Listening, Ben knew how a man in a very long very black tunnel felt when a light appeared. He had a dozen questions but he closed his mouth, stifled his impatience and instead prompted gently.
‘That’s good.’
Her face told him there was a but coming.
‘She has a very rare blood type and the chances of a donor being found in time are slim. Her main...only hope, really, is a compatible blood relative. I’m not compatible—’ It still felt like a kind of failure that she wasn’t able to be the one to save her child’s life.
As soon as she mentioned the blood group he recognised the significance.
‘But I am.’
Lily nodded. ‘It seems likely. I don’t really know about these things but I’m assuming if she didn’t get my blood group she got yours? Though they wouldn’t know for sure until they test you, but... I told him that you’d do it.’ She felt his long fingers tighten on her forearm and looked down, not realising until that moment that he was holding her.

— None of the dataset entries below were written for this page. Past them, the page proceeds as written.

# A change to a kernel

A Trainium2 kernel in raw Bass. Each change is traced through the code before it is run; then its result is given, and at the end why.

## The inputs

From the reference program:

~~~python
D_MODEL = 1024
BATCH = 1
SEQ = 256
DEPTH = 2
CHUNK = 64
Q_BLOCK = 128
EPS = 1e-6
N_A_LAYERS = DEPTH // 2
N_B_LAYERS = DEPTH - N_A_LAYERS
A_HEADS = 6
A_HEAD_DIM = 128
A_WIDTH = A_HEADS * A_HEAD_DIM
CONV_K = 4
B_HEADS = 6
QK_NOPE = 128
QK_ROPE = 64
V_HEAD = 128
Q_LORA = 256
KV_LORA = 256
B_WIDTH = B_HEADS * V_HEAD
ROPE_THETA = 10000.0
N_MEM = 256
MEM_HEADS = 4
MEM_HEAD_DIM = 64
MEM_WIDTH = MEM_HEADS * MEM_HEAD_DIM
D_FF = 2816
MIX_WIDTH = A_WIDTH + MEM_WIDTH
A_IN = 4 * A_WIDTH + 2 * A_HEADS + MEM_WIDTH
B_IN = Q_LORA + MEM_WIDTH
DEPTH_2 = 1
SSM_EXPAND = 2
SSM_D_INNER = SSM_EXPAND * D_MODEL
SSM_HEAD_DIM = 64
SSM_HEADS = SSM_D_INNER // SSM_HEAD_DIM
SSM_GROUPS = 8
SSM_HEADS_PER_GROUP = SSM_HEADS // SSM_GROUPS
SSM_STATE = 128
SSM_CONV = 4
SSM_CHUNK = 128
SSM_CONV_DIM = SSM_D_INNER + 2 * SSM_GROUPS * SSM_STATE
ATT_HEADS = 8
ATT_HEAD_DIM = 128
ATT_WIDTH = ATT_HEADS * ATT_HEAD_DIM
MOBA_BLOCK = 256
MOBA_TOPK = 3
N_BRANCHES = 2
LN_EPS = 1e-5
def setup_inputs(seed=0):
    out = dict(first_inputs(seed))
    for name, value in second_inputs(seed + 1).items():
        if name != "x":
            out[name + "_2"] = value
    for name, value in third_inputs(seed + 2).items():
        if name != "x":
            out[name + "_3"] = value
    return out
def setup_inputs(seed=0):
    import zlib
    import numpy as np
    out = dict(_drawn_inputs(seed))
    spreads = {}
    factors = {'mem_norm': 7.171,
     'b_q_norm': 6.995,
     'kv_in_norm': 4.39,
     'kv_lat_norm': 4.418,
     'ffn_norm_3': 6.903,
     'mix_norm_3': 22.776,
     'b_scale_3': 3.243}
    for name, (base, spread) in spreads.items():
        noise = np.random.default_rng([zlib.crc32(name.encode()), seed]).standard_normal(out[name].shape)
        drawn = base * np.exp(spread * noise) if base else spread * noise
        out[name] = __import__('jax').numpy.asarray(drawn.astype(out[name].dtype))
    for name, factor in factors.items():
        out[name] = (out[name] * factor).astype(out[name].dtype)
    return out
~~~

She looked up, wondering uneasily if she had taken too much for granted. Obviously she would do anything for her daughter, but Ben didn’t even know her. He wanted to be involved, but she still couldn’t shake the fear that deep down he might even resent her existence.
‘I probably should have asked you first...’
He shook his head slowly from side to side. ‘No, you should not have asked me. You’d do anything for Emmy, wouldn’t you?’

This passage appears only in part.